++++ TASK INPUTS
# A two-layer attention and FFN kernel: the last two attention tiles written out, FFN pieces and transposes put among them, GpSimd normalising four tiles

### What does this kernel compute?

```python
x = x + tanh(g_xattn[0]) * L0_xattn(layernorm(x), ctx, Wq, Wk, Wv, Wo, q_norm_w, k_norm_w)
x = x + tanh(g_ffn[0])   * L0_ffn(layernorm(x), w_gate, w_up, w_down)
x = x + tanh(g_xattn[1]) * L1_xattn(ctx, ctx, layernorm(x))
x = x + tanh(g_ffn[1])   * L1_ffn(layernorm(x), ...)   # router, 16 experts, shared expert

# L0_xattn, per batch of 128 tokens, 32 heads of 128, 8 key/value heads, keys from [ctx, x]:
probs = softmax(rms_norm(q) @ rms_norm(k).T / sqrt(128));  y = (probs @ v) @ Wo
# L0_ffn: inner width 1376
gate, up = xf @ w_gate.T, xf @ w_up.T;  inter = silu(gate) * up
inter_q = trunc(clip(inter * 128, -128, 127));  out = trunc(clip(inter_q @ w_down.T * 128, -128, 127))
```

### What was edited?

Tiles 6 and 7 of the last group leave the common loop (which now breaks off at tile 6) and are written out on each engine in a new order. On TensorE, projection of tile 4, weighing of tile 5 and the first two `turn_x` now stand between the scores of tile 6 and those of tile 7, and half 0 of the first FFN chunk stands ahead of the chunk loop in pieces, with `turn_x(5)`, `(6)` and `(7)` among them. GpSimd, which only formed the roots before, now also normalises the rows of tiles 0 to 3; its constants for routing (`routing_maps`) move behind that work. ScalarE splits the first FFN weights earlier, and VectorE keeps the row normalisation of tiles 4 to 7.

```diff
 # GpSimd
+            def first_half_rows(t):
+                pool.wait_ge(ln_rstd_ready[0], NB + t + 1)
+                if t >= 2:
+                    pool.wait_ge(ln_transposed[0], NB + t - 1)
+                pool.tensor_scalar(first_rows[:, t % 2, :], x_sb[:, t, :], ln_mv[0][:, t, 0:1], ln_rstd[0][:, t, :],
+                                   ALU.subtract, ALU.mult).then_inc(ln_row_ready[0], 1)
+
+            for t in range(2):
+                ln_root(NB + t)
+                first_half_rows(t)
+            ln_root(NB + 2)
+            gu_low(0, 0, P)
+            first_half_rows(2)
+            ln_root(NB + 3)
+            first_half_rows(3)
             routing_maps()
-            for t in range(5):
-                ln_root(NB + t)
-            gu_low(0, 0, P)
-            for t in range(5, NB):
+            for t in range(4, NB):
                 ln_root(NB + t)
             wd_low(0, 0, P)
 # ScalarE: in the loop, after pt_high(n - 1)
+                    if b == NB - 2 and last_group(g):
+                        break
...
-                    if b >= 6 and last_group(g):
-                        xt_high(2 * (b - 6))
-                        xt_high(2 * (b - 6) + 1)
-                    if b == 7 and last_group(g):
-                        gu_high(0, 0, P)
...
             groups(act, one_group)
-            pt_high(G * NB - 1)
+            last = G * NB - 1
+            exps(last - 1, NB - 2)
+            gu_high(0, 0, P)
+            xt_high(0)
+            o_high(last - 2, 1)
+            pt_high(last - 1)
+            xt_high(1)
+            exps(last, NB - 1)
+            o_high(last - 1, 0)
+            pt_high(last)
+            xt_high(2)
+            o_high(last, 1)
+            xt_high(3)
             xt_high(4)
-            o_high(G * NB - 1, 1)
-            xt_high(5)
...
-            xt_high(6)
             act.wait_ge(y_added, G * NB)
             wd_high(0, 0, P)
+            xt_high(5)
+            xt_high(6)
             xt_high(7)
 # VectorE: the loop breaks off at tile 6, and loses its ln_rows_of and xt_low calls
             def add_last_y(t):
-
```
++++++++
Lines with the string "tanh": pick each one out of the material and return it.

x = x + tanh(g_xattn[0]) * L0_xattn(layernorm(x), ctx, Wq, Wk, Wv, Wo, q_norm_w, k_norm_w)
x = x + tanh(g_ffn[0])   * L0_ffn(layernorm(x), w_gate, w_up, w_down)
x = x + tanh(g_xattn[1]) * L1_xattn(ctx, ctx, layernorm(x))
x = x + tanh(g_ffn[1])   * L1_ffn(layernorm(x), ...)   # router, 16 experts, shared expert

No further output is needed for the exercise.